--- START ---

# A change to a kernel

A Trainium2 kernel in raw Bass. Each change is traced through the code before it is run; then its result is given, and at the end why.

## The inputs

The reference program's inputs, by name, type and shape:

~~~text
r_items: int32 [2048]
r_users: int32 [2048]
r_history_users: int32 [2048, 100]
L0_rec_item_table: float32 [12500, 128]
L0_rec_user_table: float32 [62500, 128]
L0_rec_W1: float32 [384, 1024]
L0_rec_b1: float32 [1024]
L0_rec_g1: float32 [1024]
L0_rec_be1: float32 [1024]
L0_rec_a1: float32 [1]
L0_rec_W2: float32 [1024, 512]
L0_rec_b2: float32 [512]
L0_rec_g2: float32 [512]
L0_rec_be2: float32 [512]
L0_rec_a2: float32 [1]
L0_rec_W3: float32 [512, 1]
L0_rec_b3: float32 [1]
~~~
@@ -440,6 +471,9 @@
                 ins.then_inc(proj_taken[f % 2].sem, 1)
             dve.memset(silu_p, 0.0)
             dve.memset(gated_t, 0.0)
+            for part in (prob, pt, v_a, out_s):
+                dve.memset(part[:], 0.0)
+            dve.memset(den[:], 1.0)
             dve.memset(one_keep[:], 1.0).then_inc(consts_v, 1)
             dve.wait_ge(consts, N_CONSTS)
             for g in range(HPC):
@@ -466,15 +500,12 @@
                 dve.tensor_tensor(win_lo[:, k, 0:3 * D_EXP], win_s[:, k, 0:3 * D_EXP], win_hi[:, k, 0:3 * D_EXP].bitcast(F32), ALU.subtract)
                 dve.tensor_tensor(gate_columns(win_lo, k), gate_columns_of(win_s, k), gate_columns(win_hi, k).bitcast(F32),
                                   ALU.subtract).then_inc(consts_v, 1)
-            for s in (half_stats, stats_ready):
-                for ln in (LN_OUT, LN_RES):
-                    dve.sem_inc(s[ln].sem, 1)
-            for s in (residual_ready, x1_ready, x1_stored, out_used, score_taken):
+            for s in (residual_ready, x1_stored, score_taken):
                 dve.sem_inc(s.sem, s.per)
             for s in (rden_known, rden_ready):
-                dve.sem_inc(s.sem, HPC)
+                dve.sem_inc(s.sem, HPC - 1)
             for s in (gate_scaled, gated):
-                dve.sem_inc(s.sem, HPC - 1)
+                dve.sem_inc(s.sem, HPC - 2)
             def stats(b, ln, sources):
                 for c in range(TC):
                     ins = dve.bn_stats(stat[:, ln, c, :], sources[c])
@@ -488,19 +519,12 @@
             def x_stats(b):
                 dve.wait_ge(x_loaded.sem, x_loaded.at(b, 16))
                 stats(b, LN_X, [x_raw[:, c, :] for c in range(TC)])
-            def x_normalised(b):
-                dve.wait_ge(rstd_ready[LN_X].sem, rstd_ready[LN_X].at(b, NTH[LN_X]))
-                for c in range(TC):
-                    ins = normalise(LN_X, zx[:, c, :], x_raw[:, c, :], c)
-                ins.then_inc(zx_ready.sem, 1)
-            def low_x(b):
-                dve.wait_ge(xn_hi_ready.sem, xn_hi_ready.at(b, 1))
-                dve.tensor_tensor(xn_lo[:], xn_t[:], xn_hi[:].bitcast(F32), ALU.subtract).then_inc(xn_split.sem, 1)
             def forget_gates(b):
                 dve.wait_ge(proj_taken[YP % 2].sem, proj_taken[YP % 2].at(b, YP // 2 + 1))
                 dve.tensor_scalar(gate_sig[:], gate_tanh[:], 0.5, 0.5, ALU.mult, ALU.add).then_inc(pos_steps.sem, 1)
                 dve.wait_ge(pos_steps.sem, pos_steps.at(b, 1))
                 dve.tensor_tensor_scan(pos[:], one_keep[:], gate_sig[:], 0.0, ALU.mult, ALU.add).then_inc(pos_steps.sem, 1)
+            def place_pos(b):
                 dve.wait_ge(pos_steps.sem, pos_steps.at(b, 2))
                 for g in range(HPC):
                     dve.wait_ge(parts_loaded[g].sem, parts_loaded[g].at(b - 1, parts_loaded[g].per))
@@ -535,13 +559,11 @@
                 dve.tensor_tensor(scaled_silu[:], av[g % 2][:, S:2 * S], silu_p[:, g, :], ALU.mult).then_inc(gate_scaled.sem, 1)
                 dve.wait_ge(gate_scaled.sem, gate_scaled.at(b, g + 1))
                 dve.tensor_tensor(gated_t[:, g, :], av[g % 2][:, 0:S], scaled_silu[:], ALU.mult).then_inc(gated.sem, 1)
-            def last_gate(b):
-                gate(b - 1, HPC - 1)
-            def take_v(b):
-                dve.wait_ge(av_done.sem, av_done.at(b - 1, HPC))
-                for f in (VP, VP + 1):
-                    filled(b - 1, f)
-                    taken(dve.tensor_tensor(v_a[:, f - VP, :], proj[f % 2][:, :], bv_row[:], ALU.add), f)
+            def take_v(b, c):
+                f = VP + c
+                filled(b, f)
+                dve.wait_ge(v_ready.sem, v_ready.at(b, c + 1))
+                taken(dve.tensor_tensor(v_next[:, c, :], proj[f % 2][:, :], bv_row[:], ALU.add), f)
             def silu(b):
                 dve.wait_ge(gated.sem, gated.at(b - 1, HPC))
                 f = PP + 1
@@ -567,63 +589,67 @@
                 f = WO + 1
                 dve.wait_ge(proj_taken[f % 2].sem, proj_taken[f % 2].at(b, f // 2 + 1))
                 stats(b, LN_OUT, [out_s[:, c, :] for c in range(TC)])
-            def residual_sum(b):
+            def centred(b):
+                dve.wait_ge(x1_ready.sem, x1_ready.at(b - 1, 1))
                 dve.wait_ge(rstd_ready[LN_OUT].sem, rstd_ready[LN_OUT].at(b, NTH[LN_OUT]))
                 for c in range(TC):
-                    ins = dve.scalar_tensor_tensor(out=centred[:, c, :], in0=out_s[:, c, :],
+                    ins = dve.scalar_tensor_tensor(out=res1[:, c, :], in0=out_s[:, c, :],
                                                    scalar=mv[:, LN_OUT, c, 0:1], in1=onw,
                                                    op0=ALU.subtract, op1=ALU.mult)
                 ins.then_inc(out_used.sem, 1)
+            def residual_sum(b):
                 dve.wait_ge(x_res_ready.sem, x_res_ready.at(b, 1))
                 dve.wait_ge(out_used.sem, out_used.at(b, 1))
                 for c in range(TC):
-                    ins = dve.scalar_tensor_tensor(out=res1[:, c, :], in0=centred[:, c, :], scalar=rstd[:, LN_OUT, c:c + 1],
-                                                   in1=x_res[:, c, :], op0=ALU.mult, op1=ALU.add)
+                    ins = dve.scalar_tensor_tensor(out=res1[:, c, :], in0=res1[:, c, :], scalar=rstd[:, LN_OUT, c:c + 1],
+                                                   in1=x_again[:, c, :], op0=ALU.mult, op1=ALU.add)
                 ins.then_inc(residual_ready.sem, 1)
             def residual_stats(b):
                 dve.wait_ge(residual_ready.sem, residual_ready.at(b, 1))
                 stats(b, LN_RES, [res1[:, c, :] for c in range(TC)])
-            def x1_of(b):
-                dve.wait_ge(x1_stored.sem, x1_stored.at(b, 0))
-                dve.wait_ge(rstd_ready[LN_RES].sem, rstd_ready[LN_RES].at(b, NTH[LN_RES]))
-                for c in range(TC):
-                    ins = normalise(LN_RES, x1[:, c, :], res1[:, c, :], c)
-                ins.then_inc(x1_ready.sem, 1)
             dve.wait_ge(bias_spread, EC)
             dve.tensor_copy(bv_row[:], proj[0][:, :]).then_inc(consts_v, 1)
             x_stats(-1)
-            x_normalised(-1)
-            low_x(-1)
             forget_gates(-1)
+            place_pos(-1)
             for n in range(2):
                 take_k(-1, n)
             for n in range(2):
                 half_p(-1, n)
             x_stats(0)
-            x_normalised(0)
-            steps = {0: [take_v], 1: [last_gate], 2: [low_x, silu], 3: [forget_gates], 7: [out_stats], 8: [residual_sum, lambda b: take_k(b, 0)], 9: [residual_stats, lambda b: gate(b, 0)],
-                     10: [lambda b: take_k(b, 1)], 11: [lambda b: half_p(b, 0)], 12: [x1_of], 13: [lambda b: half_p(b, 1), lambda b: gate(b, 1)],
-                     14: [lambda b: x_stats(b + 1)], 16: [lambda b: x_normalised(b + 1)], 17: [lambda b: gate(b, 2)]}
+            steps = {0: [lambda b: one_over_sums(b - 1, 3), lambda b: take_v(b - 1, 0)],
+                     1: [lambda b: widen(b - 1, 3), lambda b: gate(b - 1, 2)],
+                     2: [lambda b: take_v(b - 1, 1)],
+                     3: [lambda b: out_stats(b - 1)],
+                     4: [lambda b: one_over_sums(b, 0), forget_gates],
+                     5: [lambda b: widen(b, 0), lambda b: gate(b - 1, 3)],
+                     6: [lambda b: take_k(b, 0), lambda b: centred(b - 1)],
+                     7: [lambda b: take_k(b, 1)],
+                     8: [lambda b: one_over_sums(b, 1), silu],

--- END ---

- **Exercise directions**:
Copy each line of the entries in which the string "kernel" is found.

- **Solution to this problem**:
# A change to a kernel
A Trainium2 kernel in raw Bass. Each change is traced through the code before it is run; then its result is given, and at the end why.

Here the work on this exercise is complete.